War films have evolved over the past century, beginning around the turn of the 20th century with audiences not focusing on the human costs, but rather on the idea that war is necessary for mankind to progress. War films, in particular, have been used to show how Americans will fight for their “way of life” as was seen in movies like All Quiet on the Western Front and The Big Parade.
As time has progressed, more films have focused more on humanizing soldiers
and showing that war is not a means to an end, but rather a way of living. It’s important to note that this isn’t necessarily new; it’s just a new way of looking at war films that have influence by technology and other aspects of society.
The way that Reel Craze is show today doesn’t necessarily fit into a neat timeline–it varies depending on what decade you’re looking at. The following are some key moments in American cinema where audiences applauded a change in film content or praised specific films based.
The earliest war films
The first war films didn’t focus on the human cost of war until after World War One. This was large because World War One had an impact on the American consciousness and changed how Americans, particularly those in high-ranking positions, viewed the world.
In All Quiet on the Western Front and The Big Parade, audiences were able to see the effects of war for soldiers rather than for civilians. In both movies, soldiers came to see that their society wasn’t worth fighting for–in some cases promoting pacifism.
War film in the 1940s
The first significant change in war films’ evolution came in the 1940s. This was when a change in film content began to shift towards the idea that war is not always necessary
and it is possible to have a better life outside of wartime. This was seen with films like The Best Years of Our Lives, which won the Academy Award for best picture during this time.
War films in the 1950s
The 1950s were a time of change. Reelcraze like The Best Years of Our Lives, From Here to Eternity,
and The Red Badge of Courage focused on changes happening in society in World War II, the Korean War, and the Civil War respectively.
In 1954, John Huston released The Man Who Would Be King. The film was set during the 1800s in Afghanistan
and portrayed the British as saviors against the tyranny of the Pashtun people. It was well-received at the time because it shows that war could justify through an emotional connection with soldiers who are fighting for what they believe in.
In 1957, John Ford released Sergeant Rutledge which was an adaptation of one of James Michener’s novels about a black soldier
who is kill for “insubordination” just before World War II ends. It showed how racism during this time period affected white soldiers as well as black soldiers due to racist remarks made by their commanding officers. This led to a larger appreciation for black soldiers during this time period.
In 1958, David Lean direct Lawrence of Arabia which went on to win five Academy Awards including Best Picture despite being release only two years after Sergeant Rutledge. In it, Lawrence goes to uncover why Britain has lost control over its Arabian territories leading him to fight alongside Bedouin tribesmen against British forces trying to take control of oil fields in that region.
War films in the 1960s
War films in the 1960s were some of the first to focus on the human cost of war,
which was rare in earlier films. Contemporary films typically focused on military actions or justifications for war, but films like The Best Years of Our Lives and Going My Way portrayed how soldiers returned home and had to deal with the effects of fighting overseas. This focused on more personal aspects of life rather than just justifying war.
War films in the 1970s
In the 1970s, war films like Apocalypse Now and M*A*S*H developed a sense of realism in their content. Both films focused on portraying violence and the effects of war on soldiers, civilians, and society. These films also explored themes such as racism and imperialism.

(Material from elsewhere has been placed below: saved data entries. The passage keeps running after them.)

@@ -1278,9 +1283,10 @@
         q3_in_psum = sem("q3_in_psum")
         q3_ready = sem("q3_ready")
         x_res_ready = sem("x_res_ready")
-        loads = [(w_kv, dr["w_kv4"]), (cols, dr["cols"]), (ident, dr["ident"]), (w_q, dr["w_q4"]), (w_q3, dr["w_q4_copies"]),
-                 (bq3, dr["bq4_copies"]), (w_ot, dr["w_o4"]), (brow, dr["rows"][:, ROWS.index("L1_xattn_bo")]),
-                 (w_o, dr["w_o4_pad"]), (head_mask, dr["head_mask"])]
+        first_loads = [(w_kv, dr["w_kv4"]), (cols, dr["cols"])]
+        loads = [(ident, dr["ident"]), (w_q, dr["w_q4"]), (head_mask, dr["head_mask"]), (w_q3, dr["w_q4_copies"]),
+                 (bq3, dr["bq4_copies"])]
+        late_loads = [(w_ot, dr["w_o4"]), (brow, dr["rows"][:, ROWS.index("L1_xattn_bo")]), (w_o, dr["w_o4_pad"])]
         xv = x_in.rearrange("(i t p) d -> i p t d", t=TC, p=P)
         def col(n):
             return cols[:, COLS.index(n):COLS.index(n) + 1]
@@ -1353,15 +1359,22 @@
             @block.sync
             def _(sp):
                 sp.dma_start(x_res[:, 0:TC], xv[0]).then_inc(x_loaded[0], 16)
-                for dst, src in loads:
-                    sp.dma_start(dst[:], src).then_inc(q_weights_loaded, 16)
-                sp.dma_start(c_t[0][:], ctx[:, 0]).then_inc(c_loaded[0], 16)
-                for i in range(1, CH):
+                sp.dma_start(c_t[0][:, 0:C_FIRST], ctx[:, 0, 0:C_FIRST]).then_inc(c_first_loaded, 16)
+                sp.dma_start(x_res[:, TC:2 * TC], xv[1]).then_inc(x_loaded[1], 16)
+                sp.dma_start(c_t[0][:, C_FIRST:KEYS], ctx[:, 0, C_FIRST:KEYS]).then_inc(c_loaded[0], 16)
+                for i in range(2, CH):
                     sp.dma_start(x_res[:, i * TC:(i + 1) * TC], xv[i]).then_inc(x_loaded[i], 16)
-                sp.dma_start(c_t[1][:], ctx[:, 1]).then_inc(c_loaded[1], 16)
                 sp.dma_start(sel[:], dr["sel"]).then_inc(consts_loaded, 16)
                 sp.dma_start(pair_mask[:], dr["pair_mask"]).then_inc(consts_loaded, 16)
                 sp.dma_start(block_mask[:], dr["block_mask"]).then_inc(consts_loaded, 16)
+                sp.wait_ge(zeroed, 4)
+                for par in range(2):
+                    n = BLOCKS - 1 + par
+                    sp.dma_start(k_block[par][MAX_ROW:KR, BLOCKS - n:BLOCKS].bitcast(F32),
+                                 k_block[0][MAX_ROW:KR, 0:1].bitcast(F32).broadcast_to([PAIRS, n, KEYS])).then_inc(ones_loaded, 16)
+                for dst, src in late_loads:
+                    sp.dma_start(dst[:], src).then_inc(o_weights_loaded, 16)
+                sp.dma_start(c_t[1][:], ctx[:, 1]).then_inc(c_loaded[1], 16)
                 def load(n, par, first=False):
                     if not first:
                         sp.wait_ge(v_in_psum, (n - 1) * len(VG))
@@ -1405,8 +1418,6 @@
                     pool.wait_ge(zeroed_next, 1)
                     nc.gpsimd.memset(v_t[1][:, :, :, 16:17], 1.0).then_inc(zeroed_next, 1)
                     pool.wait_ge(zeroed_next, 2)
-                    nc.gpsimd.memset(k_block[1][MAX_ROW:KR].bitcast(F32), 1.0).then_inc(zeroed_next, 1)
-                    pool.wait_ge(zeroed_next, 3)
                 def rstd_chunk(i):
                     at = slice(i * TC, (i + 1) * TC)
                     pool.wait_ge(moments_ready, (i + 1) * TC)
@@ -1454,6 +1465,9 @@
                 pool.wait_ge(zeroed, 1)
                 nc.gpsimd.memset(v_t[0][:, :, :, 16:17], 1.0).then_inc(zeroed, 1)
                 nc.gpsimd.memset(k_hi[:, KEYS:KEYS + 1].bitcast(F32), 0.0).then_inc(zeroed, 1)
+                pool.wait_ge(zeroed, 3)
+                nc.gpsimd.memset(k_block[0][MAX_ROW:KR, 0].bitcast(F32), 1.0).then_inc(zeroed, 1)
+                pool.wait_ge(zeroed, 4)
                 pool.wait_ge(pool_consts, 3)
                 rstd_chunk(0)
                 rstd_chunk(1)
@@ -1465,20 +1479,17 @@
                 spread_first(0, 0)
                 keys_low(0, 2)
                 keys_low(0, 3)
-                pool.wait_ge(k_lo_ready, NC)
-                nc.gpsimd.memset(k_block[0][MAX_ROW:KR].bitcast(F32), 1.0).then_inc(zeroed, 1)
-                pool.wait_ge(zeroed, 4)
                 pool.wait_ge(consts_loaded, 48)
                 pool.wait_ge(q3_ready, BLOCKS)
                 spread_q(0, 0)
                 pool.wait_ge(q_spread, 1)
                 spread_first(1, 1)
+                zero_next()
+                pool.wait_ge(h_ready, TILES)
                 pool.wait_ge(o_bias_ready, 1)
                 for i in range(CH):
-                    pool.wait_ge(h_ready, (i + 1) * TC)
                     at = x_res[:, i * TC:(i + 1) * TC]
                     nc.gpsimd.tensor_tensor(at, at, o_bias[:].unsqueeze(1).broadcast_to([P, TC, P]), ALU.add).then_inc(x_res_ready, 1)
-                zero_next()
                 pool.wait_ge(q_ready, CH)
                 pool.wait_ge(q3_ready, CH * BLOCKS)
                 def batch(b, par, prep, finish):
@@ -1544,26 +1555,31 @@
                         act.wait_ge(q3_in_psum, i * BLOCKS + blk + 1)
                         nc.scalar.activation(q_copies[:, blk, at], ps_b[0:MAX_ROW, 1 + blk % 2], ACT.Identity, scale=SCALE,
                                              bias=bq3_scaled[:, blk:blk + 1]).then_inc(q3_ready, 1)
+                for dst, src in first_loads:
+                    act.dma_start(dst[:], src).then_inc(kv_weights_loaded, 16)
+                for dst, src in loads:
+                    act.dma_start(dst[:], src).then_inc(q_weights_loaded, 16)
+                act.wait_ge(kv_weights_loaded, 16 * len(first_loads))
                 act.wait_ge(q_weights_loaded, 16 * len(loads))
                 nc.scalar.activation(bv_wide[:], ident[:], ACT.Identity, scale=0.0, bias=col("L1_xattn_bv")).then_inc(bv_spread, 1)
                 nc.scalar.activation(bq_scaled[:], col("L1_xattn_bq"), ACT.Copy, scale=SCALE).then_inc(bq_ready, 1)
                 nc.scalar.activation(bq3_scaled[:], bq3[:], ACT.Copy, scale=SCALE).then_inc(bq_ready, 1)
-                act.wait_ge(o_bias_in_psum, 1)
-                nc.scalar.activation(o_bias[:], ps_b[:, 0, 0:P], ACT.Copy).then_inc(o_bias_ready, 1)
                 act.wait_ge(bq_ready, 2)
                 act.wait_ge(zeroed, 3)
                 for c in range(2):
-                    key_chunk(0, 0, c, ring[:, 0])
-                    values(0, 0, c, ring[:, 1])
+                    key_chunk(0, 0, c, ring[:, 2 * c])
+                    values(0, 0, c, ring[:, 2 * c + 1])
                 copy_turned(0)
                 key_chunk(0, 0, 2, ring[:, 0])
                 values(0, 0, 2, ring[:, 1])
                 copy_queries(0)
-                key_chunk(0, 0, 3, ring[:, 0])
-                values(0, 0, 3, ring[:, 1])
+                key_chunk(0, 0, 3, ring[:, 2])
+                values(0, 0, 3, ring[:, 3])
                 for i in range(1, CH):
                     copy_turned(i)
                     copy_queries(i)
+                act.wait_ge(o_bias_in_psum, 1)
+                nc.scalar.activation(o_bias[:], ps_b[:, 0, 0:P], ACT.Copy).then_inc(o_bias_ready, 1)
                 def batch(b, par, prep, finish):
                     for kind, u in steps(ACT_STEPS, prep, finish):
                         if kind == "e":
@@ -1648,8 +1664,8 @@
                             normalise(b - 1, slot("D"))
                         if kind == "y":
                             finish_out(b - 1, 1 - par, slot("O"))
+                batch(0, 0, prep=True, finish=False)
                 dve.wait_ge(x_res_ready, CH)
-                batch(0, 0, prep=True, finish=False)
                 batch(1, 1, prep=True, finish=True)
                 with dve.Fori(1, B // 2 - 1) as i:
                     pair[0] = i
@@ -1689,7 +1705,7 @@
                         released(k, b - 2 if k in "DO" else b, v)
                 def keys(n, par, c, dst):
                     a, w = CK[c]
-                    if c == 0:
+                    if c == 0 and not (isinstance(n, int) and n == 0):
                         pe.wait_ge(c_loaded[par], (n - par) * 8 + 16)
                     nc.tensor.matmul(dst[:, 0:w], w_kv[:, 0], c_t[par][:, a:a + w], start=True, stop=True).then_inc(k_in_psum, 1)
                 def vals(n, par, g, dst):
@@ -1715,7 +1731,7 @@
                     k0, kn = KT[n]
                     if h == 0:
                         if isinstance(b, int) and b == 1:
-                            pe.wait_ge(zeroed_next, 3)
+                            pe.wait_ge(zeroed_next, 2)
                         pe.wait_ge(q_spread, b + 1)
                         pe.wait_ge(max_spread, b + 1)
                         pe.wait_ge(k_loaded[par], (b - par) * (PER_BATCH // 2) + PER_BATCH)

War films in the 1980s and 1990s
In the 1980s, war films began to shift their focus from glorifying war, to showing the human cost of war. This can see in films like Platoon, Full Metal Jacket, and Apocalypse Now. These films not only showed the brutal realities of war but also showed that there was another way to live–one where soldiers didn’t have to fight for a cause but rather for themselves.
In the 1990s, audiences were captivated story about how soldiers were both soldiers and civilians. Films like Forrest Gump and Saving Private Ryan showed
that America’s heroes weren’t just the ones fighting on the front lines; they were veterans who had been through so much more than what you could see in a typical film.
These films offered a more realistic view of
what being a soldier is like in an era where we’re trying to move away from warfare in general.
War films in the 21st century.
War films in the 21st century have started to change. In recent years, there has been a lot of debate on how to best show the costs of war and whether or not it’s worth it. One example is Captain Phillips, a true story film about Somali pirates taking over a ship with American cargo. It highlights the difficulties that American soldiers face on both sides of the conflict fighting
for what they believe their country is fighting for but also defending themselves from danger at sea.
Another example of a new trend in war films is in documentaries such as No End In Sight: The Rise
and Fall of American Intelligence where the filmmakers used interviews to discuss and explore how America’s intelligence organizations have fallen short in understanding world events. This is just one way that war films are use more often now to show not only what happens when America fights wars overseas, but also what could happen if it doesn’t.
The evolution of war film depictions over time has changed from focusing on how “war advances mankind” to focusing on humanizing soldiers
and showing that war is not a means to an end, but rather a way of living.